### EXERCISE
Lines below that hold the word "tiles" must be copied in full.

### ENTRIES SHOWN
----
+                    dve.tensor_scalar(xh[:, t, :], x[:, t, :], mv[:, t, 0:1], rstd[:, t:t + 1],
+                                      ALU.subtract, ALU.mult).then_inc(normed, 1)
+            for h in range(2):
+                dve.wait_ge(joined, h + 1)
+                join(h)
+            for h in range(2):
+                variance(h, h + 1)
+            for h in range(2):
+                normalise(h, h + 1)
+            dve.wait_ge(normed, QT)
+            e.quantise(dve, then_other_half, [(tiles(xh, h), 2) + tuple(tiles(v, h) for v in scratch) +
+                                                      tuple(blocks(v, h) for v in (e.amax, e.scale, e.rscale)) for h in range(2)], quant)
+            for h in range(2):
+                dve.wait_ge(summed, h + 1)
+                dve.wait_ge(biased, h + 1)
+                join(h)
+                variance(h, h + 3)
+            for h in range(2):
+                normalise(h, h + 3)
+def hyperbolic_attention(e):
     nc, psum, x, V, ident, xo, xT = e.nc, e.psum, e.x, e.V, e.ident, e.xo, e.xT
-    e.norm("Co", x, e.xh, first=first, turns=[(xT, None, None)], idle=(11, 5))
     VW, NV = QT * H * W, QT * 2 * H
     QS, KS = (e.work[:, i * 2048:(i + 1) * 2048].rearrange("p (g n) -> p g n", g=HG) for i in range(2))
----
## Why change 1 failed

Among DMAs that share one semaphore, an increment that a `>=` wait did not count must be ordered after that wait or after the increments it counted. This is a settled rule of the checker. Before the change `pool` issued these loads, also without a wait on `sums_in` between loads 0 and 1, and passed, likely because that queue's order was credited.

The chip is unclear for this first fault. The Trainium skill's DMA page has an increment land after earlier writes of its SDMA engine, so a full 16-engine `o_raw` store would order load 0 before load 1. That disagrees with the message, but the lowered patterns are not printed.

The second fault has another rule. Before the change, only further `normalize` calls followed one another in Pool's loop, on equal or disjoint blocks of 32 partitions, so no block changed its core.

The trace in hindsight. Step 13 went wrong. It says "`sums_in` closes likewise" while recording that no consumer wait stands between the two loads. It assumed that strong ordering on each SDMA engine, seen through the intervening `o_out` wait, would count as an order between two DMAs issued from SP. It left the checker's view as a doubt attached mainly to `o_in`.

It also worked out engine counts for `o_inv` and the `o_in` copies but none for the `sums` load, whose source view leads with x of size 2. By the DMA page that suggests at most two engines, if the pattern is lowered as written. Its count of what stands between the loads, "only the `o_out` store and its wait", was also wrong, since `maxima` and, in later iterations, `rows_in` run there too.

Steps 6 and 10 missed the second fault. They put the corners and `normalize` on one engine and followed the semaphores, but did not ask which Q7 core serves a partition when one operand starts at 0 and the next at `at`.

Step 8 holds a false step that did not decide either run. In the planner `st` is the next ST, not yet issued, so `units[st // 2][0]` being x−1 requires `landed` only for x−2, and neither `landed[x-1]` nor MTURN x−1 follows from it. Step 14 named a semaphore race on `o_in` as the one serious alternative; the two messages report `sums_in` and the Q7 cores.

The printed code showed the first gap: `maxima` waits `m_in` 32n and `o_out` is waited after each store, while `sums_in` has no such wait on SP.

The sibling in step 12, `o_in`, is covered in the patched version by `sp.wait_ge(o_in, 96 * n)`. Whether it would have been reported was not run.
----
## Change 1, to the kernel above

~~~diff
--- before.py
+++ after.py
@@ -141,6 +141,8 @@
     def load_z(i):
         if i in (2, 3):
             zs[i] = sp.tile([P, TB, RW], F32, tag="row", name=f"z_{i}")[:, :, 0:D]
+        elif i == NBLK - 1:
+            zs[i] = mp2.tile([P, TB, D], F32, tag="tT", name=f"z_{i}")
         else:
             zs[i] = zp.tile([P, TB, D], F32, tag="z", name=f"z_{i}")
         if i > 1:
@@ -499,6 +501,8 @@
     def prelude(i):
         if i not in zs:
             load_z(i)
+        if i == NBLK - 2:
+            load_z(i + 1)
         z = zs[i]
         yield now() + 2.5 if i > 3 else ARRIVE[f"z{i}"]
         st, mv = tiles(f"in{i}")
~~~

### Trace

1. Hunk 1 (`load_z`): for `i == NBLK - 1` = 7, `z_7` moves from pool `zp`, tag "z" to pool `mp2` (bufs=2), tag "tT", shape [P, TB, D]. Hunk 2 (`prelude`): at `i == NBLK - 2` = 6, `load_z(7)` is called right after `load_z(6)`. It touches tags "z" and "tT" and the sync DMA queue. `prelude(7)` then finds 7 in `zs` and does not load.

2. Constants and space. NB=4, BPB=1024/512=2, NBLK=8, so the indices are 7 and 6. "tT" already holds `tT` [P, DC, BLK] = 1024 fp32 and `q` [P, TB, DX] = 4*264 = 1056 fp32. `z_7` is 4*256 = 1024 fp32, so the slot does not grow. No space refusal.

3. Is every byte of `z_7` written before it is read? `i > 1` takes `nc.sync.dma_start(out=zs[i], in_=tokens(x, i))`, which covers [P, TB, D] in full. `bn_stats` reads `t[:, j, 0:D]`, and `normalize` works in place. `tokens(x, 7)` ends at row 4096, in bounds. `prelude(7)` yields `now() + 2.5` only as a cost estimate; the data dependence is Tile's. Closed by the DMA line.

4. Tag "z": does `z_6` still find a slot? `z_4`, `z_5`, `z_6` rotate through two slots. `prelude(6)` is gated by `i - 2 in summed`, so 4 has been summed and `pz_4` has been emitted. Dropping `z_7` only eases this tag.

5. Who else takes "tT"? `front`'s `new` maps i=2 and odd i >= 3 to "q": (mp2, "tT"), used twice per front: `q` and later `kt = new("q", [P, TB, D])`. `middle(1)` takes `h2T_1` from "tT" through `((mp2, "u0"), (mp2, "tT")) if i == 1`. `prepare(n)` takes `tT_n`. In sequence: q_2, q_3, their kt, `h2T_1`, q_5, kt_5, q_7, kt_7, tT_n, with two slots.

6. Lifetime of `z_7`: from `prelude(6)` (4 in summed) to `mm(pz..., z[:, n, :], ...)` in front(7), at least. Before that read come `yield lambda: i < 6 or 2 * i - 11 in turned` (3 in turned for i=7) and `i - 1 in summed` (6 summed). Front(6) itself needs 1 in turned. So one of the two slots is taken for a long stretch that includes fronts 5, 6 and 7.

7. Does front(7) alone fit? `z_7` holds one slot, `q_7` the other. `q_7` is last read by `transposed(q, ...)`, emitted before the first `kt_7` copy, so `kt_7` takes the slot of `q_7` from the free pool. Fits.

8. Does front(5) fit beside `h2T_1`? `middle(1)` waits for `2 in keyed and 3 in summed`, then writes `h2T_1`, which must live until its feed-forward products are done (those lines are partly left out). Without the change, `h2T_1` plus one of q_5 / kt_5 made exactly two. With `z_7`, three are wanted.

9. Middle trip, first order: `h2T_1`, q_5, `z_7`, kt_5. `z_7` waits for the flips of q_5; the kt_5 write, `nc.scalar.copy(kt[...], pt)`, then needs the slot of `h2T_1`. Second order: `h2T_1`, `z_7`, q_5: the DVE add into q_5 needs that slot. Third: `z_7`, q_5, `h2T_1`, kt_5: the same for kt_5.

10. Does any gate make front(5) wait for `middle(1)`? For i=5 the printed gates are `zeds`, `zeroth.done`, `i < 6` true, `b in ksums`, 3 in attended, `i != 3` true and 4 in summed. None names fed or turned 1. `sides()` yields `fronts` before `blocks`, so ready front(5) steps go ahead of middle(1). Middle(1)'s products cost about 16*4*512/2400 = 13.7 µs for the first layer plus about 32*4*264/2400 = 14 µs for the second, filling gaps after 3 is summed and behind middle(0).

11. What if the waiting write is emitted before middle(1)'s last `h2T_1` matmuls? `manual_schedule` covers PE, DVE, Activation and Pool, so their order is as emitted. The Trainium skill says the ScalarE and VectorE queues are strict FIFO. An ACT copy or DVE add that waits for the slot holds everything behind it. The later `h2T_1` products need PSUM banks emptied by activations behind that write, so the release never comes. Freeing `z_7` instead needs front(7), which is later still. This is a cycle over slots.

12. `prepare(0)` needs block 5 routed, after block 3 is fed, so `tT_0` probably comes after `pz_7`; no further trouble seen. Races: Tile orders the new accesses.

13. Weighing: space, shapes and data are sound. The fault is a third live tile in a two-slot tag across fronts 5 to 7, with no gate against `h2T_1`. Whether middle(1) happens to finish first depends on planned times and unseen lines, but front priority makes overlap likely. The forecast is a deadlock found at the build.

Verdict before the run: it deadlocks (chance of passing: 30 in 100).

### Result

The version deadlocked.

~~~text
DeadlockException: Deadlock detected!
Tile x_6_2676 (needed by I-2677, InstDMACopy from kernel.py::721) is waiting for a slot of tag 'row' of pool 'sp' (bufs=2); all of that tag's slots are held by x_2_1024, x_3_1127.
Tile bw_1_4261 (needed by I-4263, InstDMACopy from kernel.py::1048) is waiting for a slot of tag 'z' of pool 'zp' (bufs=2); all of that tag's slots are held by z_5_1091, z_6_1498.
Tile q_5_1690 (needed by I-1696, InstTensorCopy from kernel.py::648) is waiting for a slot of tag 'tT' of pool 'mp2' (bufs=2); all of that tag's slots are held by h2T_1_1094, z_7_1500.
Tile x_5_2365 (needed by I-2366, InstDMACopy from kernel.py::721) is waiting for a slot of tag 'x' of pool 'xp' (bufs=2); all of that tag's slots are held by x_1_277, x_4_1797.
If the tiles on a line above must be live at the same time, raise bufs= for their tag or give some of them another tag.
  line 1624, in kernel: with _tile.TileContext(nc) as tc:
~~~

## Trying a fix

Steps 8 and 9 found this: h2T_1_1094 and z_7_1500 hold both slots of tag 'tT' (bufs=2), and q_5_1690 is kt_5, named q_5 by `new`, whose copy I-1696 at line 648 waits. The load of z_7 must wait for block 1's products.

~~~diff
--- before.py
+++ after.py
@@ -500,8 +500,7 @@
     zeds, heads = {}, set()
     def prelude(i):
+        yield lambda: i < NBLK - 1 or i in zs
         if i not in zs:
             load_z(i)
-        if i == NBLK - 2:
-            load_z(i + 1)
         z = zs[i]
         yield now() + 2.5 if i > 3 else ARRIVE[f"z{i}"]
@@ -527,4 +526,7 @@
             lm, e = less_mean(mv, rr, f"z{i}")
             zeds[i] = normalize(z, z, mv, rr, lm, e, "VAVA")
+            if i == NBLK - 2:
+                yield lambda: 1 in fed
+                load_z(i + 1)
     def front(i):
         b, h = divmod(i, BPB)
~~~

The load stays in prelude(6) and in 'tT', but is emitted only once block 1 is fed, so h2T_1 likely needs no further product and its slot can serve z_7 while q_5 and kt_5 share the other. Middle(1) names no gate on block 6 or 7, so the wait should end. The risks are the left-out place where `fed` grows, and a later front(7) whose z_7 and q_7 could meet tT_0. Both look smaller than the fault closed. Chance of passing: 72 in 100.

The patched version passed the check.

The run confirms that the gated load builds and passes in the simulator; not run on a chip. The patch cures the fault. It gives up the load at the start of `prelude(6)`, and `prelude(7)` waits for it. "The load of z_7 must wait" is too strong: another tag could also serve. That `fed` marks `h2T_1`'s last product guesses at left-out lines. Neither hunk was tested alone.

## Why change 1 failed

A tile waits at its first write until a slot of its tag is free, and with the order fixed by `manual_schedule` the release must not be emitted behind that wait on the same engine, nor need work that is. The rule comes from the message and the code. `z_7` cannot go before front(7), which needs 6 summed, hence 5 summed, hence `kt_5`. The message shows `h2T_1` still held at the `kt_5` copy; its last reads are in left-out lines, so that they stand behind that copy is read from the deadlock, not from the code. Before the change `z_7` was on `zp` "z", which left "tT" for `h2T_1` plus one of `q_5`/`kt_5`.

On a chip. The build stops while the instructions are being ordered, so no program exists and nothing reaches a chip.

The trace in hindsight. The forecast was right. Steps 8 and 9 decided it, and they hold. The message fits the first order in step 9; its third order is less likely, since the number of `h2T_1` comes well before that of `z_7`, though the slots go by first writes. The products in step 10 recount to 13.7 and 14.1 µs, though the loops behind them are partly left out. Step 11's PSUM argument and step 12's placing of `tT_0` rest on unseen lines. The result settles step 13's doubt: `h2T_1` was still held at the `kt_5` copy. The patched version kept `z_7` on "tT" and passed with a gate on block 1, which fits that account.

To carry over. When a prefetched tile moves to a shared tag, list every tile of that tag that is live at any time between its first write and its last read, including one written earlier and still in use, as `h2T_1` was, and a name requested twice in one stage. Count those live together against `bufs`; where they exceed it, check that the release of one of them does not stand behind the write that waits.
----
### ANSWER TO THIS TASK
+            e.quantise(dve, then_other_half, [(tiles(xh, h), 2) + tuple(tiles(v, h) for v in scratch) +
         st, mv = tiles(f"in{i}")
If the tiles on a line above must be live at the same time, raise bufs= for their tag or give some of them another tag.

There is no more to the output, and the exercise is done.